Exercise brief: Report every line of the records beneath this task that holds the string "five".

···

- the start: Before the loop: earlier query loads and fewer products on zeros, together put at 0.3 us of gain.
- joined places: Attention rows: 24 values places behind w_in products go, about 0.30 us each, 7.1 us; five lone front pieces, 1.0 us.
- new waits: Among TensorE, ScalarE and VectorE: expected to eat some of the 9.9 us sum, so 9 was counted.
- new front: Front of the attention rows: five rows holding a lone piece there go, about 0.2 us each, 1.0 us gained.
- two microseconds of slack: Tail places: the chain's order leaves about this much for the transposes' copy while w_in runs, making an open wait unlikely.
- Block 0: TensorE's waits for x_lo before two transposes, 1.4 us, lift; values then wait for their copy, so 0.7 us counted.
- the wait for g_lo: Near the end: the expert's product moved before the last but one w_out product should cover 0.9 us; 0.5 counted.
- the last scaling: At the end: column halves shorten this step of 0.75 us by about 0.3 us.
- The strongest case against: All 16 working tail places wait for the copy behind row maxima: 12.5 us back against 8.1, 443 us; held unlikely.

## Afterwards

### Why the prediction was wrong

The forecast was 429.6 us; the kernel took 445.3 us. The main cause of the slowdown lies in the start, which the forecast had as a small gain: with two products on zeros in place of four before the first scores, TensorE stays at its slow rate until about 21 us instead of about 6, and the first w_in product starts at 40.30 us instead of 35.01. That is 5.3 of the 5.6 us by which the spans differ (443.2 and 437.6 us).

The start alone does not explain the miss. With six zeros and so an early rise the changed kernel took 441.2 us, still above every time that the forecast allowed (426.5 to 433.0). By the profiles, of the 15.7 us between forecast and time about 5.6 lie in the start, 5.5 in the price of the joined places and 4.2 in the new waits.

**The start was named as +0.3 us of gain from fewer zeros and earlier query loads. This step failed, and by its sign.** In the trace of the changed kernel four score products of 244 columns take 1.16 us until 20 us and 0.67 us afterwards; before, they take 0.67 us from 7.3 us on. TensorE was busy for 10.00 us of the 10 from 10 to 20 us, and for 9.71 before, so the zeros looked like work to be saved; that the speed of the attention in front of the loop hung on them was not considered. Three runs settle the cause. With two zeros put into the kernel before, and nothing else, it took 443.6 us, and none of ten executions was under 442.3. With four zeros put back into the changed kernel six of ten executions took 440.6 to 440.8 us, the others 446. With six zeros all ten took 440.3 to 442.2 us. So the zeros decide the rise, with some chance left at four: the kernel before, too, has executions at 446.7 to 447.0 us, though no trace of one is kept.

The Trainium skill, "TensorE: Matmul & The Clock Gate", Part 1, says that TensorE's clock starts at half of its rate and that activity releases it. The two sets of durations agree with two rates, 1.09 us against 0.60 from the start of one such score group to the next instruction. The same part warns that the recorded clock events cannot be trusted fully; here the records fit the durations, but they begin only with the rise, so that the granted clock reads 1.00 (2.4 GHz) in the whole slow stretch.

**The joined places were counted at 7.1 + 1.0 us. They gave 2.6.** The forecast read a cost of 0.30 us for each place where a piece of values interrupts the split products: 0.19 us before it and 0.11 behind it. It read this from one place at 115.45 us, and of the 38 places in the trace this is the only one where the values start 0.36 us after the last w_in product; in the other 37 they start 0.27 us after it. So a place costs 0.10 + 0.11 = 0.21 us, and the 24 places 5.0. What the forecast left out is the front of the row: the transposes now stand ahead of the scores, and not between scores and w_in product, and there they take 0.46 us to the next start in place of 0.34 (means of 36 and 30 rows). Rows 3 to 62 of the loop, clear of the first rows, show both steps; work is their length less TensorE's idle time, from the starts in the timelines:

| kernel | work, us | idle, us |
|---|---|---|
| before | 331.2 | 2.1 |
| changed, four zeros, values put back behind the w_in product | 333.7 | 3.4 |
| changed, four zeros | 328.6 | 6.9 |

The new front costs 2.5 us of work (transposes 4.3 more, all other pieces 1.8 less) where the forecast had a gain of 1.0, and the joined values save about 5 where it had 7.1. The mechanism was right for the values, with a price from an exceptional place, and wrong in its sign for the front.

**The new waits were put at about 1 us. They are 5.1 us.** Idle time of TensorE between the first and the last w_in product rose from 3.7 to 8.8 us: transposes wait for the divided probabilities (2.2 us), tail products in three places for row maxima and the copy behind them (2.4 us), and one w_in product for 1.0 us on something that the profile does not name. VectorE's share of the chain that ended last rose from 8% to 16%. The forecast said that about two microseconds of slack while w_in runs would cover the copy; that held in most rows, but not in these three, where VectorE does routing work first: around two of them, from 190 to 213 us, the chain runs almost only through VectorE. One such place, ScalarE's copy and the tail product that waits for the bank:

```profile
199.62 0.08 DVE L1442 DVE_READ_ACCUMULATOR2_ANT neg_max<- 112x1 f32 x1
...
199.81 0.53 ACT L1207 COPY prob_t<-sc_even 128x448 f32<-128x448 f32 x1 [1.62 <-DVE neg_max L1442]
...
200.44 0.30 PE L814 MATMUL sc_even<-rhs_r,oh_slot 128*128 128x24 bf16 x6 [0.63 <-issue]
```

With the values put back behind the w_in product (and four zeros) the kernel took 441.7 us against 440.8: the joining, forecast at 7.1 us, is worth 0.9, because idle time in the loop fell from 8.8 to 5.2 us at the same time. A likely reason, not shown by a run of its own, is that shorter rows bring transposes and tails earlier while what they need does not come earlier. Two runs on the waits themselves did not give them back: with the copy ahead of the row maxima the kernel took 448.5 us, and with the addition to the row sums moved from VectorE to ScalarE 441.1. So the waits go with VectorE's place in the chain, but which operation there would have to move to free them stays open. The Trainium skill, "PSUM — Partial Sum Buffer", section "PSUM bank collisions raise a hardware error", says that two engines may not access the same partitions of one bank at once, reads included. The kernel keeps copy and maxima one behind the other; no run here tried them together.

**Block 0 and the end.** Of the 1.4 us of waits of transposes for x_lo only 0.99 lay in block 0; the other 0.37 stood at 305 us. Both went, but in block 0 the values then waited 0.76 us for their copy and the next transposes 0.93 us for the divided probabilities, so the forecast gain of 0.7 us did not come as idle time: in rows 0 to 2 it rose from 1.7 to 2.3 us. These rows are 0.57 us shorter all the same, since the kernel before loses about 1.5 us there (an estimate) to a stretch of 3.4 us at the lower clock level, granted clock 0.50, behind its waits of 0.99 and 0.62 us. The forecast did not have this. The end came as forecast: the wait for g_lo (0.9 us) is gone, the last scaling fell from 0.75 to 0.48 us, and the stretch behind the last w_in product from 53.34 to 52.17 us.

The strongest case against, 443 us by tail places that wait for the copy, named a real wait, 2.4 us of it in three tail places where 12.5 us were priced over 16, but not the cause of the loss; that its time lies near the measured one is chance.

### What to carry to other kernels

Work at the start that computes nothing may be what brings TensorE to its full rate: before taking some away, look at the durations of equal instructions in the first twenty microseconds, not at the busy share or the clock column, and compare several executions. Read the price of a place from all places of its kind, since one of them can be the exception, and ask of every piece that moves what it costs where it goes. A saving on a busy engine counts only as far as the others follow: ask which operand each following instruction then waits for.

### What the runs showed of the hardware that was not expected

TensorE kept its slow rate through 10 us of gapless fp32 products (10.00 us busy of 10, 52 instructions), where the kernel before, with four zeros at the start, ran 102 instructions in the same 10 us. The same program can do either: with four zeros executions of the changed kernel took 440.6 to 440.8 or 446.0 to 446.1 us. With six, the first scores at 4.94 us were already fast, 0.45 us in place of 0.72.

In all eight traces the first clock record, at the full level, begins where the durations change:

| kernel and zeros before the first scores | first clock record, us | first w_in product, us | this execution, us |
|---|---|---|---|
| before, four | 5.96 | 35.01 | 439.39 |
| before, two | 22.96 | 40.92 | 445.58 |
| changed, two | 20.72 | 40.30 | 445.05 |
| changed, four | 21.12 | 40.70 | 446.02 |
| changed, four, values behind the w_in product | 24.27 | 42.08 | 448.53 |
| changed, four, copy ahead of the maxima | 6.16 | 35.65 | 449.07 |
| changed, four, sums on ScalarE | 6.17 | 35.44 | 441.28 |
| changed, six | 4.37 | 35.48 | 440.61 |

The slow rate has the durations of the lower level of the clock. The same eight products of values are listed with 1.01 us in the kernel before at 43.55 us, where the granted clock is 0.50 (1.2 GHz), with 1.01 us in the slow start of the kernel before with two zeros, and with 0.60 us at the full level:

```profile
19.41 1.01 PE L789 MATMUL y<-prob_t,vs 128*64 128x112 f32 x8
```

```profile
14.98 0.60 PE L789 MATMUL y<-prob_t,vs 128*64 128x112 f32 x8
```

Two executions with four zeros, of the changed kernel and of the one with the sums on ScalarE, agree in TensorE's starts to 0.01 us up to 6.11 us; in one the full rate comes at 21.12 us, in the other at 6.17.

···

Written reply:
- joined places: Attention rows: 24 values places behind w_in products go, about 0.30 us each, 7.1 us; five lone front pieces, 1.0 us.
- new front: Front of the attention rows: five rows holding a lone piece there go, about 0.2 us each, 1.0 us gained.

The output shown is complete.